» Your assignment: Each record has to be repeated exactly as given.
[[ Material supplied open ]]
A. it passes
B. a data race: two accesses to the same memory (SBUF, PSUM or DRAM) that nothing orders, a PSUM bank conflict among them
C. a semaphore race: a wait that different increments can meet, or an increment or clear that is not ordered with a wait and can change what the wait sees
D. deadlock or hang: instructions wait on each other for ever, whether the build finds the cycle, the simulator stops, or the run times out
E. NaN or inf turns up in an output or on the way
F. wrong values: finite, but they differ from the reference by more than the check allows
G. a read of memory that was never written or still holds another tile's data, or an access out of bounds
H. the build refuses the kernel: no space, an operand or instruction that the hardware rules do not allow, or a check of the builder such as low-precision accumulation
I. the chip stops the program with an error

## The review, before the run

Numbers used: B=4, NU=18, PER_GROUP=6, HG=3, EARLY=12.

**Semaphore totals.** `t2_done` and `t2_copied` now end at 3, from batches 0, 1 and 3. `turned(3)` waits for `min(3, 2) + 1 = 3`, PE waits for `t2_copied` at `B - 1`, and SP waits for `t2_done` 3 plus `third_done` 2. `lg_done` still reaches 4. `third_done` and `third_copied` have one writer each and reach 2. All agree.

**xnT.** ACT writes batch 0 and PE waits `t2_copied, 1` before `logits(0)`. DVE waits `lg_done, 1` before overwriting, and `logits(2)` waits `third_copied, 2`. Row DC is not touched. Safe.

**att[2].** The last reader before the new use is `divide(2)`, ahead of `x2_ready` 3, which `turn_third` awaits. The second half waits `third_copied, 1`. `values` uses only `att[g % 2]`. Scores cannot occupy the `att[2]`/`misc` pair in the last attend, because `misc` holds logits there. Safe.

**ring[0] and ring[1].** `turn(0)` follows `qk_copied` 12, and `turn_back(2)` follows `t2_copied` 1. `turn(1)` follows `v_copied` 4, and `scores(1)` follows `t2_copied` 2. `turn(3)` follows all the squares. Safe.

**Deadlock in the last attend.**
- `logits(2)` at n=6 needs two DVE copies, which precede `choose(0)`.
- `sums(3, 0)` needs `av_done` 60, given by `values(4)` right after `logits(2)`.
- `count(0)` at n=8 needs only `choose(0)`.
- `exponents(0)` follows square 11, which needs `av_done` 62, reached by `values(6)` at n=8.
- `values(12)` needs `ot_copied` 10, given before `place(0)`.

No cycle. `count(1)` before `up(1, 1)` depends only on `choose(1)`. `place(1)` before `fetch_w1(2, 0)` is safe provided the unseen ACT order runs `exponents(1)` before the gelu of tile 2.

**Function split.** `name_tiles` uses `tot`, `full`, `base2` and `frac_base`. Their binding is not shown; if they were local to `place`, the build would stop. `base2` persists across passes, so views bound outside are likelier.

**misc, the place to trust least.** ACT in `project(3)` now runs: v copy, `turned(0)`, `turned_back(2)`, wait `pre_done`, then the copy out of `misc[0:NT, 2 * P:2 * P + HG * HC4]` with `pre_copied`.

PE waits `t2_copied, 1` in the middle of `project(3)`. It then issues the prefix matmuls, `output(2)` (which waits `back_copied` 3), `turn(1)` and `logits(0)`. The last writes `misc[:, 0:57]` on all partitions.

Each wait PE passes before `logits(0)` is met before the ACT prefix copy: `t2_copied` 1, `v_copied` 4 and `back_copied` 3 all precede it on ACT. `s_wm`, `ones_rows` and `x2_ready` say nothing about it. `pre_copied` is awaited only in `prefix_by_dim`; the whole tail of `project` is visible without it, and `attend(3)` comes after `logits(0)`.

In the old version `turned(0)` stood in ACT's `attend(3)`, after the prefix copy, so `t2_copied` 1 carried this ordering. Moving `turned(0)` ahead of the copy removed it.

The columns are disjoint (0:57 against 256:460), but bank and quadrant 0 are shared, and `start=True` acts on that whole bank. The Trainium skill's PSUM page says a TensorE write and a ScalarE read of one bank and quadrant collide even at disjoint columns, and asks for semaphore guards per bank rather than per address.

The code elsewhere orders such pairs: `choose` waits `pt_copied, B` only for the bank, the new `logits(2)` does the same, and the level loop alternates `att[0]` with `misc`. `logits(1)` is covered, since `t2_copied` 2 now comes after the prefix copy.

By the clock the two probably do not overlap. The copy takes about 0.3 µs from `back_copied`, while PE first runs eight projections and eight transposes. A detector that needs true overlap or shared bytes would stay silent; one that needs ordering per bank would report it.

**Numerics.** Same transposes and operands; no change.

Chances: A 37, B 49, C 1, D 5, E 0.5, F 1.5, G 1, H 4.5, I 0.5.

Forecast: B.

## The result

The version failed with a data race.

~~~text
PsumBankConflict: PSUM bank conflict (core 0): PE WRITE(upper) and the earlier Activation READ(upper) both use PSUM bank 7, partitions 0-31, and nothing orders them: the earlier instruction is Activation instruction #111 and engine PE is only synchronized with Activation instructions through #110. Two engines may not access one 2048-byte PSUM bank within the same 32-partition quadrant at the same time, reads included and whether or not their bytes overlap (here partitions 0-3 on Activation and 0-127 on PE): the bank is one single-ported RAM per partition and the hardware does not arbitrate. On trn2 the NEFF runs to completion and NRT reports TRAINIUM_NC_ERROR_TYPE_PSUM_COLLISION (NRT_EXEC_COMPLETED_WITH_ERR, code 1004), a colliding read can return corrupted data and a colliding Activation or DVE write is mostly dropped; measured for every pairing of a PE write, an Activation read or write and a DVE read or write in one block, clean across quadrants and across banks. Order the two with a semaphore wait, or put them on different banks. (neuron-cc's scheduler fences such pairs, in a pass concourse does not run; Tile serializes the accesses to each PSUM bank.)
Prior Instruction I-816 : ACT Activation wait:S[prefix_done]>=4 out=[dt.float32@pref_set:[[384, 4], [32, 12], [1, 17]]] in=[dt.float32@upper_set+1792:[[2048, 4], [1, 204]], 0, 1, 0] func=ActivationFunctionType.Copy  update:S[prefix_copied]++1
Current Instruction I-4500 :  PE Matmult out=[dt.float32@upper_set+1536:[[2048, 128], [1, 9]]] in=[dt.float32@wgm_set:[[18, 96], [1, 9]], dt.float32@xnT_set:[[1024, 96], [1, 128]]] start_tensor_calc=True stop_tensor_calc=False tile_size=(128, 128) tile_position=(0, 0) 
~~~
[[ Material supplied closed ]]
» Answer to this exercise:
A. it passes
B. a data race: two accesses to the same memory (SBUF, PSUM or DRAM) that nothing orders, a PSUM bank conflict among them
C. a semaphore race: a wait that different increments can meet, or an increment or clear that is not ordered with a wait and can change what the wait sees
D. deadlock or hang: instructions wait on each other for ever, whether the build finds the cycle, the simulator stops, or the run times out
E. NaN or inf turns up in an output or on the way
F. wrong values: finite, but they differ from the reference by more than the check allows
G. a read of memory that was never written or still holds another tile's data, or an access out of bounds
H. the build refuses the kernel: no space, an operand or instruction that the hardware rules do not allow, or a check of the builder such as low-precision accumulation
I. the chip stops the program with an error

## The review, before the run

Numbers used: B=4, NU=18, PER_GROUP=6, HG=3, EARLY=12.

**Semaphore totals.** `t2_done` and `t2_copied` now end at 3, from batches 0, 1 and 3. `turned(3)` waits for `min(3, 2) + 1 = 3`, PE waits for `t2_copied` at `B - 1`, and SP waits for `t2_done` 3 plus `third_done` 2. `lg_done` still reaches 4. `third_done` and `third_copied` have one writer each and reach 2. All agree.

**xnT.** ACT writes batch 0 and PE waits `t2_copied, 1` before `logits(0)`. DVE waits `lg_done, 1` before overwriting, and `logits(2)` waits `third_copied, 2`. Row DC is not touched. Safe.

**att[2].** The last reader before the new use is `divide(2)`, ahead of `x2_ready` 3, which `turn_third` awaits. The second half waits `third_copied, 1`. `values` uses only `att[g % 2]`. Scores cannot occupy the `att[2]`/`misc` pair in the last attend, because `misc` holds logits there. Safe.

**ring[0] and ring[1].** `turn(0)` follows `qk_copied` 12, and `turn_back(2)` follows `t2_copied` 1. `turn(1)` follows `v_copied` 4, and `scores(1)` follows `t2_copied` 2. `turn(3)` follows all the squares. Safe.

**Deadlock in the last attend.**
- `logits(2)` at n=6 needs two DVE copies, which precede `choose(0)`.
- `sums(3, 0)` needs `av_done` 60, given by `values(4)` right after `logits(2)`.
- `count(0)` at n=8 needs only `choose(0)`.
- `exponents(0)` follows square 11, which needs `av_done` 62, reached by `values(6)` at n=8.
- `values(12)` needs `ot_copied` 10, given before `place(0)`.

No cycle. `count(1)` before `up(1, 1)` depends only on `choose(1)`. `place(1)` before `fetch_w1(2, 0)` is safe provided the unseen ACT order runs `exponents(1)` before the gelu of tile 2.

**Function split.** `name_tiles` uses `tot`, `full`, `base2` and `frac_base`. Their binding is not shown; if they were local to `place`, the build would stop. `base2` persists across passes, so views bound outside are likelier.

**misc, the place to trust least.** ACT in `project(3)` now runs: v copy, `turned(0)`, `turned_back(2)`, wait `pre_done`, then the copy out of `misc[0:NT, 2 * P:2 * P + HG * HC4]` with `pre_copied`.

PE waits `t2_copied, 1` in the middle of `project(3)`. It then issues the prefix matmuls, `output(2)` (which waits `back_copied` 3), `turn(1)` and `logits(0)`. The last writes `misc[:, 0:57]` on all partitions.

Each wait PE passes before `logits(0)` is met before the ACT prefix copy: `t2_copied` 1, `v_copied` 4 and `back_copied` 3 all precede it on ACT. `s_wm`, `ones_rows` and `x2_ready` say nothing about it. `pre_copied` is awaited only in `prefix_by_dim`; the whole tail of `project` is visible without it, and `attend(3)` comes after `logits(0)`.

In the old version `turned(0)` stood in ACT's `attend(3)`, after the prefix copy, so `t2_copied` 1 carried this ordering. Moving `turned(0)` ahead of the copy removed it.

The columns are disjoint (0:57 against 256:460), but bank and quadrant 0 are shared, and `start=True` acts on that whole bank. The Trainium skill's PSUM page says a TensorE write and a ScalarE read of one bank and quadrant collide even at disjoint columns, and asks for semaphore guards per bank rather than per address.

The code elsewhere orders such pairs: `choose` waits `pt_copied, B` only for the bank, the new `logits(2)` does the same, and the level loop alternates `att[0]` with `misc`. `logits(1)` is covered, since `t2_copied` 2 now comes after the prefix copy.

By the clock the two probably do not overlap. The copy takes about 0.3 µs from `back_copied`, while PE first runs eight projections and eight transposes. A detector that needs true overlap or shared bytes would stay silent; one that needs ordering per bank would report it.

**Numerics.** Same transposes and operands; no change.

Chances: A 37, B 49, C 1, D 5, E 0.5, F 1.5, G 1, H 4.5, I 0.5.

Forecast: B.

## The result

The version failed with a data race.

~~~text
PsumBankConflict: PSUM bank conflict (core 0): PE WRITE(upper) and the earlier Activation READ(upper) both use PSUM bank 7, partitions 0-31, and nothing orders them: the earlier instruction is Activation instruction #111 and engine PE is only synchronized with Activation instructions through #110. Two engines may not access one 2048-byte PSUM bank within the same 32-partition quadrant at the same time, reads included and whether or not their bytes overlap (here partitions 0-3 on Activation and 0-127 on PE): the bank is one single-ported RAM per partition and the hardware does not arbitrate. On trn2 the NEFF runs to completion and NRT reports TRAINIUM_NC_ERROR_TYPE_PSUM_COLLISION (NRT_EXEC_COMPLETED_WITH_ERR, code 1004), a colliding read can return corrupted data and a colliding Activation or DVE write is mostly dropped; measured for every pairing of a PE write, an Activation read or write and a DVE read or write in one block, clean across quadrants and across banks. Order the two with a semaphore wait, or put them on different banks. (neuron-cc's scheduler fences such pairs, in a pass concourse does not run; Tile serializes the accesses to each PSUM bank.)
Prior Instruction I-816 : ACT Activation wait:S[prefix_done]>=4 out=[dt.float32@pref_set:[[384, 4], [32, 12], [1, 17]]] in=[dt.float32@upper_set+1792:[[2048, 4], [1, 204]], 0, 1, 0] func=ActivationFunctionType.Copy  update:S[prefix_copied]++1
Current Instruction I-4500 :  PE Matmult out=[dt.float32@upper_set+1536:[[2048, 128], [1, 9]]] in=[dt.float32@wgm_set:[[18, 96], [1, 9]], dt.float32@xnT_set:[[1024, 96], [1, 128]]] start_tensor_calc=True stop_tensor_calc=False tile_size=(128, 128) tile_position=(0, 0) 
~~~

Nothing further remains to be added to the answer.